Records from a data source:

——

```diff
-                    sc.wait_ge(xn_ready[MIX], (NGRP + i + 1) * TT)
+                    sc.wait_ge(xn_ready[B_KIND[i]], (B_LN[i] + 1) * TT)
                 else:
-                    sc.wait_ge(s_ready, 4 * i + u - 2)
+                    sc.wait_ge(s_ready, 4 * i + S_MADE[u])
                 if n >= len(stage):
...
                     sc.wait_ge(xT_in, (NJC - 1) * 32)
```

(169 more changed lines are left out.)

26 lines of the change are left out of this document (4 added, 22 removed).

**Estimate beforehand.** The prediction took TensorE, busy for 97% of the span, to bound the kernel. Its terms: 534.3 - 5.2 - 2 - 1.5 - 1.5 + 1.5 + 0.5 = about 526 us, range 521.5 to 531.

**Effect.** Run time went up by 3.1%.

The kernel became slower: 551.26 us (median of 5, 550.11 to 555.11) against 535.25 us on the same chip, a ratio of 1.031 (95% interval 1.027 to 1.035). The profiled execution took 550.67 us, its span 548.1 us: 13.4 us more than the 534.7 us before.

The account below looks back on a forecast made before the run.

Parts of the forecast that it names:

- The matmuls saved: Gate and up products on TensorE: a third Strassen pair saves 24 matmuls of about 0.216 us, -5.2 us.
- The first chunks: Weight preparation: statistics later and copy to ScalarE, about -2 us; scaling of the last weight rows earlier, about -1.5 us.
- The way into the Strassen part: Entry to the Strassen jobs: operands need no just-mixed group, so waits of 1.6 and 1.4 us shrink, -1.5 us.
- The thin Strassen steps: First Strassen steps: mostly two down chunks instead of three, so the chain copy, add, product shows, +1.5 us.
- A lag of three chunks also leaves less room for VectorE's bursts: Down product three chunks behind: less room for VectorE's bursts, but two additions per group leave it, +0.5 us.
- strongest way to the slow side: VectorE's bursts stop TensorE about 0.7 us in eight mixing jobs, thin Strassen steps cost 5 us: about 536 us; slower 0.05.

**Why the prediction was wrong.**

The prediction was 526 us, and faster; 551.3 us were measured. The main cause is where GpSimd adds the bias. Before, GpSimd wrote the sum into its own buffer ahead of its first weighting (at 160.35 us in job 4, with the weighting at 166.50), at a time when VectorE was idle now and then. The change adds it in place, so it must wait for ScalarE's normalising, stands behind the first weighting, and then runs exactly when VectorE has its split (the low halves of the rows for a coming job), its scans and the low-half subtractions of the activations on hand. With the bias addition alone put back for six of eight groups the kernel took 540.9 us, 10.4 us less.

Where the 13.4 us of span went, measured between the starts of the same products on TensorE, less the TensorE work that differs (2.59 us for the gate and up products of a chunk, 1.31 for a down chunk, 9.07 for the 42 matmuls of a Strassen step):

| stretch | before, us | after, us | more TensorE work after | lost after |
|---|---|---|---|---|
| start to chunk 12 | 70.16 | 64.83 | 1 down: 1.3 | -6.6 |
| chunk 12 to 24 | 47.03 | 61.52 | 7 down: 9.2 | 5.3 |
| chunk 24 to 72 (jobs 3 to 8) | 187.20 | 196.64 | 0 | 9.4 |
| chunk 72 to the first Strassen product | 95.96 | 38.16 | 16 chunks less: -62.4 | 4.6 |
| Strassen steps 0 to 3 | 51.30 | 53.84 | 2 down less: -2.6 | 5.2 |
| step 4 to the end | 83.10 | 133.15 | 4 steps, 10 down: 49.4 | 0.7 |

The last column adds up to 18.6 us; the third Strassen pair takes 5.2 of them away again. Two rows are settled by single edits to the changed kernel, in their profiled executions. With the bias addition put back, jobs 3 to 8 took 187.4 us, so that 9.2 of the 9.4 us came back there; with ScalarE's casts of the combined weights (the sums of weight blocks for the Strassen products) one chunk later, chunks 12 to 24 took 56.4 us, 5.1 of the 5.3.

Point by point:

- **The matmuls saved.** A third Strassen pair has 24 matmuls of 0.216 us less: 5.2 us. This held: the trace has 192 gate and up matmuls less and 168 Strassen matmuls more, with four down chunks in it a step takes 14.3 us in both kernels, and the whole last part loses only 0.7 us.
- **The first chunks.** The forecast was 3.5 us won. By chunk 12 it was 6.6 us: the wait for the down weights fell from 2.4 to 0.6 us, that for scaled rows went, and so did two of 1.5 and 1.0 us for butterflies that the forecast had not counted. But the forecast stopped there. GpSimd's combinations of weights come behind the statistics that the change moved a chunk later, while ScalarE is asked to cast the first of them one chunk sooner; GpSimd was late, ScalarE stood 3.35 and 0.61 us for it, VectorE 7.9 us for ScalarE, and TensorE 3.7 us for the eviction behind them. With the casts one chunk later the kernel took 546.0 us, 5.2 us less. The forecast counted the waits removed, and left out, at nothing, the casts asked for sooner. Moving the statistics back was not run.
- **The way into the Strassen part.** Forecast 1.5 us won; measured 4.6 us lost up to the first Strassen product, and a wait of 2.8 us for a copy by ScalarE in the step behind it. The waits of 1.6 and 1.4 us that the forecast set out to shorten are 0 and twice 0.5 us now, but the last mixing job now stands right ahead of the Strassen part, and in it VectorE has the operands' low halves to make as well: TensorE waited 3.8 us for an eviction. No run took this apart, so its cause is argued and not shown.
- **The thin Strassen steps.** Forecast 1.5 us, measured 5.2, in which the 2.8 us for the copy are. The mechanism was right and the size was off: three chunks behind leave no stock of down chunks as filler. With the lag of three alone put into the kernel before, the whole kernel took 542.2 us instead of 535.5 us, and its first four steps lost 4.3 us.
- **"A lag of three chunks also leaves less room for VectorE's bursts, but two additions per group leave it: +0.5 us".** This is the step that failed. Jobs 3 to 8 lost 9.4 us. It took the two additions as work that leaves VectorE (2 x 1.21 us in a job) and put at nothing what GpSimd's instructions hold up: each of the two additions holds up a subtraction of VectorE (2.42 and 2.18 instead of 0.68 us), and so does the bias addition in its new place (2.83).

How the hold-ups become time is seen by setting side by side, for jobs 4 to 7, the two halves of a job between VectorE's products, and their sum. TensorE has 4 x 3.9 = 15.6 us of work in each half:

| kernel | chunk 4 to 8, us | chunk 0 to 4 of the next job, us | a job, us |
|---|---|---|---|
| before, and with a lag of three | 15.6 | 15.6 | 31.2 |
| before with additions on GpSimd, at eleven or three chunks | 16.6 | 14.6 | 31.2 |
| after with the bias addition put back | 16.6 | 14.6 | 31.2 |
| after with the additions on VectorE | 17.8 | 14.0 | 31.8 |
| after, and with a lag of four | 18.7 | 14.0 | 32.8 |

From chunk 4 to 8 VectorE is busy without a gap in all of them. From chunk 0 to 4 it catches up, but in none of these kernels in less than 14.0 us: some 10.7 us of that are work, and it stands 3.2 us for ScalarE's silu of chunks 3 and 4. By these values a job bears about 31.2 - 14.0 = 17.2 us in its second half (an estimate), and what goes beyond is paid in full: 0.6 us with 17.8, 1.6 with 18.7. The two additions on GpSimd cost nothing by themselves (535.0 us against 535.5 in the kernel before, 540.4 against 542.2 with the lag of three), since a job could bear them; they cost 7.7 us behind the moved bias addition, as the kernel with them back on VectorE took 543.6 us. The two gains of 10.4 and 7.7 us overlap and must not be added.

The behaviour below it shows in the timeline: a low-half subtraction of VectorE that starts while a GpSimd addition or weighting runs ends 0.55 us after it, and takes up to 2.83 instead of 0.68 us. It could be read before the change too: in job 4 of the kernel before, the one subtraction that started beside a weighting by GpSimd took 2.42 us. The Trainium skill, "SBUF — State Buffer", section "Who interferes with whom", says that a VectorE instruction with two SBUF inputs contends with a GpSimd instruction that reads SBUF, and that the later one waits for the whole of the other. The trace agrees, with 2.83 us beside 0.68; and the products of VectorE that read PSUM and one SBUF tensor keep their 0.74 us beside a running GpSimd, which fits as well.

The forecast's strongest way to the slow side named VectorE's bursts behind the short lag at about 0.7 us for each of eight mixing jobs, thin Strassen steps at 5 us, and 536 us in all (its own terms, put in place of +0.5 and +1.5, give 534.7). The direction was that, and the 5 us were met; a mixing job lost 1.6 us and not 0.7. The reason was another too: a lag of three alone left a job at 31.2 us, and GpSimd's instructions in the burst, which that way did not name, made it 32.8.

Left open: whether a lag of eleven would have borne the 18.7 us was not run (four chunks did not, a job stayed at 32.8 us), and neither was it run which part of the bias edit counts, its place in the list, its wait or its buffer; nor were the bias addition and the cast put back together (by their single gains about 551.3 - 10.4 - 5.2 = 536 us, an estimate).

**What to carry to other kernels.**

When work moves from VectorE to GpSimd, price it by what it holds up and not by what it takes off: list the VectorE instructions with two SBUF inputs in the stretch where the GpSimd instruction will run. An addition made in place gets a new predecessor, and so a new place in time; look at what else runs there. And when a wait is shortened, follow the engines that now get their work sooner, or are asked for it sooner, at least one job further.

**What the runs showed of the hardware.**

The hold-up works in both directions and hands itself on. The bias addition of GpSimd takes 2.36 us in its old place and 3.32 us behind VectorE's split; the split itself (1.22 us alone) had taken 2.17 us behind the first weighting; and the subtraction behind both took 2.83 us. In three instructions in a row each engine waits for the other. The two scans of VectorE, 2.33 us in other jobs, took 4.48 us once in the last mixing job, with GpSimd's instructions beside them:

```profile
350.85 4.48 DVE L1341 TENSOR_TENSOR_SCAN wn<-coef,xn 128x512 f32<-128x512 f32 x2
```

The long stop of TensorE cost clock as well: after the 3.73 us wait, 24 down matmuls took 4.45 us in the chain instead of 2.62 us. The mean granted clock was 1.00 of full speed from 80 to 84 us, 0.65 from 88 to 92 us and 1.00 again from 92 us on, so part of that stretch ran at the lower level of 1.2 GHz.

——

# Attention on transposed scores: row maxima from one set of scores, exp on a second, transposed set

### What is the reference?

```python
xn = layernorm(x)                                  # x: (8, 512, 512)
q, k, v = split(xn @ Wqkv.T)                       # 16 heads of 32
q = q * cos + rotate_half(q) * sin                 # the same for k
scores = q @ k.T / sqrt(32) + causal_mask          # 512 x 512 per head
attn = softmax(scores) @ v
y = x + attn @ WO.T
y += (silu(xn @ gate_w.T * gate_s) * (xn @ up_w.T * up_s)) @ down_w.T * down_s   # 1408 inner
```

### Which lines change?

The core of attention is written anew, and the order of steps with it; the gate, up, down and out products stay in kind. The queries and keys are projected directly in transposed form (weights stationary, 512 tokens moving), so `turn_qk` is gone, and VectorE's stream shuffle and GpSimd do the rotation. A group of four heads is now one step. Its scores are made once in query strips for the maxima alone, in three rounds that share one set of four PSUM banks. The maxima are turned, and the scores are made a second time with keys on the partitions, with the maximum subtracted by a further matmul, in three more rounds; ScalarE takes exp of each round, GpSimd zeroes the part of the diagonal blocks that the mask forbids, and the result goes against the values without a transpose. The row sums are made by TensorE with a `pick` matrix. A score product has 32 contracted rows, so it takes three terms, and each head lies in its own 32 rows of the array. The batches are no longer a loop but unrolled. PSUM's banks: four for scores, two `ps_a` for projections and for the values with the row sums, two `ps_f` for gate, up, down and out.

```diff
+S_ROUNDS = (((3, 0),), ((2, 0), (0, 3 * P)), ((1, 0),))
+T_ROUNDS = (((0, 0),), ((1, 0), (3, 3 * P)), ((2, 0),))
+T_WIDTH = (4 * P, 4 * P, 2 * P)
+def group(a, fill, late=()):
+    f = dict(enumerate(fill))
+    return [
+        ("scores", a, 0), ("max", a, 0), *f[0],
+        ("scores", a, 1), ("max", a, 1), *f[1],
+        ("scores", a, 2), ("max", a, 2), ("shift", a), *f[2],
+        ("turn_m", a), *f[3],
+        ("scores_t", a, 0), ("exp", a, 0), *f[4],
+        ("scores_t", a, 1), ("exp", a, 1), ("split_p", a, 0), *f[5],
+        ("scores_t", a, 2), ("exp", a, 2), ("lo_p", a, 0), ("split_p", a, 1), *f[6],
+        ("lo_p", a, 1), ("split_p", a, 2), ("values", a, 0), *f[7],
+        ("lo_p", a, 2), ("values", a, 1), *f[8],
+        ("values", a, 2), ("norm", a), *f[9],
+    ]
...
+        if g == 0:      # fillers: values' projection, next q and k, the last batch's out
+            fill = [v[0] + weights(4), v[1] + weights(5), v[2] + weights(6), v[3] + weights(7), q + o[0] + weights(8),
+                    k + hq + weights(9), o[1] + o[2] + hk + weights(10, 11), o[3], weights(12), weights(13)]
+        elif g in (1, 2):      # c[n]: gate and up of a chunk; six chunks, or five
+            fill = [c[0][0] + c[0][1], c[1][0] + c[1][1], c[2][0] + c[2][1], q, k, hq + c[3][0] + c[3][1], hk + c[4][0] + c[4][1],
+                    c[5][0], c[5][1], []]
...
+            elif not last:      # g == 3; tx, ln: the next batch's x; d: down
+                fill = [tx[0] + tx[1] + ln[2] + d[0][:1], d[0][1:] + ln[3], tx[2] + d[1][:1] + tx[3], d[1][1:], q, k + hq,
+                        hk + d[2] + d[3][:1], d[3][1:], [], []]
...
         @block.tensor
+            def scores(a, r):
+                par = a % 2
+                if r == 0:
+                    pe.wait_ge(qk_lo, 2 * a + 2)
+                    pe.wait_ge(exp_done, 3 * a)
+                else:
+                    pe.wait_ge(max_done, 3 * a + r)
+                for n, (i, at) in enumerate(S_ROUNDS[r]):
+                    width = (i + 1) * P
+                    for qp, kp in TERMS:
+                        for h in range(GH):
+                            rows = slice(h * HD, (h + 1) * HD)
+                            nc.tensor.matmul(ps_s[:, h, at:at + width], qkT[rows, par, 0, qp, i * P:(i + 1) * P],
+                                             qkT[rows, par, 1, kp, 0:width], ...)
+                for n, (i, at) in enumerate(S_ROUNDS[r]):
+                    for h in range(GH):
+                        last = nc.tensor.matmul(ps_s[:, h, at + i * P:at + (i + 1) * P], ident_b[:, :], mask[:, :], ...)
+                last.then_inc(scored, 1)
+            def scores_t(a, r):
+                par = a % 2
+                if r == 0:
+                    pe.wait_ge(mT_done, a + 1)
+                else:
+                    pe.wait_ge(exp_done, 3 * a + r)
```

——

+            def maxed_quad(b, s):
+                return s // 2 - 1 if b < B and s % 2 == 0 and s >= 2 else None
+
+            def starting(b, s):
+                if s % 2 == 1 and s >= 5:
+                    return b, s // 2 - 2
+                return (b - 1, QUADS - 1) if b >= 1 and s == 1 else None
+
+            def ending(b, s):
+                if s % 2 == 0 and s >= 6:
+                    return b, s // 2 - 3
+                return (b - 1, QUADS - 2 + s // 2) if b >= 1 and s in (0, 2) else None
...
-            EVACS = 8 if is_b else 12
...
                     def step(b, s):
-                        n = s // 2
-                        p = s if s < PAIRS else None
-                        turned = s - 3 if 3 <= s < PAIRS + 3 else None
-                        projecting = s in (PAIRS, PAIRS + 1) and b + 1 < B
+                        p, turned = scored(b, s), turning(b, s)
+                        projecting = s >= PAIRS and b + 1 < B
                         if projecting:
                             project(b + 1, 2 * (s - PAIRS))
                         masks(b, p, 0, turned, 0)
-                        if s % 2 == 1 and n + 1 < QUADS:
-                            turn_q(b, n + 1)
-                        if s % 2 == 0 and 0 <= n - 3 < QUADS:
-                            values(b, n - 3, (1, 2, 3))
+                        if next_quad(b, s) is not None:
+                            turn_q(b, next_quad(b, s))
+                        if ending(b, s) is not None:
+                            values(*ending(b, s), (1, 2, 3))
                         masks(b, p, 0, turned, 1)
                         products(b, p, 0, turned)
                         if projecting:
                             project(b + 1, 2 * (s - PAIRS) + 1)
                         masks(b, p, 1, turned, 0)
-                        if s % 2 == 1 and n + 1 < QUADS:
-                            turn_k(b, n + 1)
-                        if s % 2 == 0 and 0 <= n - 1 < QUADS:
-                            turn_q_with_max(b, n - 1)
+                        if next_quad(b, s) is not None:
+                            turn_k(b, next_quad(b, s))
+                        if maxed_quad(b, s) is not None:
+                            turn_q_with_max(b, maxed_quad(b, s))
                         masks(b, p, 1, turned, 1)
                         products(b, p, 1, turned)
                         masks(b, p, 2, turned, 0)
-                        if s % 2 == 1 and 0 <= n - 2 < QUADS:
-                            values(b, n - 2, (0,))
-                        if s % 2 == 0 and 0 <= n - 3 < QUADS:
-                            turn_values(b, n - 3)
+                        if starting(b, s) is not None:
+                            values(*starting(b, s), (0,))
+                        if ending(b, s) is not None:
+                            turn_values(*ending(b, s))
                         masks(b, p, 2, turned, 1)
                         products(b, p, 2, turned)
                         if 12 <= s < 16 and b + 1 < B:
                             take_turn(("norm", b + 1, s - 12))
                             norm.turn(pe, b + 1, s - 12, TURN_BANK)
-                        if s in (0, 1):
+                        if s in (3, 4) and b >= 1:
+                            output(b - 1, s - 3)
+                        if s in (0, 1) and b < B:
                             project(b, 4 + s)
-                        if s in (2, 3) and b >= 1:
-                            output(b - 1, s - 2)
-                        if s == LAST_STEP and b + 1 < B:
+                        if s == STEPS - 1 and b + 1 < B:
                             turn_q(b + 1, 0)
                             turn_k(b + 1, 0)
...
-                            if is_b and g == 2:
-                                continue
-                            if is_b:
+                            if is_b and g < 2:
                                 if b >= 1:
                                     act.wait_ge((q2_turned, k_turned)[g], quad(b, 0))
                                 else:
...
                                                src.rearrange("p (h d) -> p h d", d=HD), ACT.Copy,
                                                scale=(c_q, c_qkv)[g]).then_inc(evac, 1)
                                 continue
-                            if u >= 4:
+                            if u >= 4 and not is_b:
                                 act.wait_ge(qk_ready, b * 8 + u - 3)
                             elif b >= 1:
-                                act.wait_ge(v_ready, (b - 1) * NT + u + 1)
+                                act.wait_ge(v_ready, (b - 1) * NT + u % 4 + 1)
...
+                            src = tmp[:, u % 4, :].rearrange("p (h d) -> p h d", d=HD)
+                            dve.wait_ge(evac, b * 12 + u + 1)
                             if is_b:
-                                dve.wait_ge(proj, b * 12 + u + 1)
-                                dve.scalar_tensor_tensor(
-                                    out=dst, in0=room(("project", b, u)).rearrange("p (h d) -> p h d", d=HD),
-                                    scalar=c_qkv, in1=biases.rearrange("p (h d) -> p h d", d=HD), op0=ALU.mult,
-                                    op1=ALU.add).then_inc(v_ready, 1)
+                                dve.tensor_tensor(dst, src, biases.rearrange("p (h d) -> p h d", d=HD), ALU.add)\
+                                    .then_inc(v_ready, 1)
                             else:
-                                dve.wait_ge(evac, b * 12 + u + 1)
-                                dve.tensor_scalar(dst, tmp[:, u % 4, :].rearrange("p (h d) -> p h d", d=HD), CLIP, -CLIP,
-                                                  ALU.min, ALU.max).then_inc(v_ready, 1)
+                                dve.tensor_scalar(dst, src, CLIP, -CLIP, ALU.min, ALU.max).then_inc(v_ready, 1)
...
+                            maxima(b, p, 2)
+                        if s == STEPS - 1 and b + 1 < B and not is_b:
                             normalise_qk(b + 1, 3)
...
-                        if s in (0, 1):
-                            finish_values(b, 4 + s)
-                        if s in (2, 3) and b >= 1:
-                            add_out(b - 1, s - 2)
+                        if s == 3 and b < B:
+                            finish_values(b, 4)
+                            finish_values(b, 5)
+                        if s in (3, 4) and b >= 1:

——

[ACTIVITY] Could you write out, exactly as they stand, only the lines above that begin at the line with "The account below" and stop after the line with "- The first"?

[SOLUTION FOR THIS PROBLEM]
The account below looks back on a forecast made before the run.

Parts of the forecast that it names:

- The matmuls saved: Gate and up products on TensorE: a third Strassen pair saves 24 matmuls of about 0.216 us, -5.2 us.
- The first chunks: Weight preparation: statistics later and copy to ScalarE, about -2 us; scaling of the last weight rows earlier, about -1.5 us.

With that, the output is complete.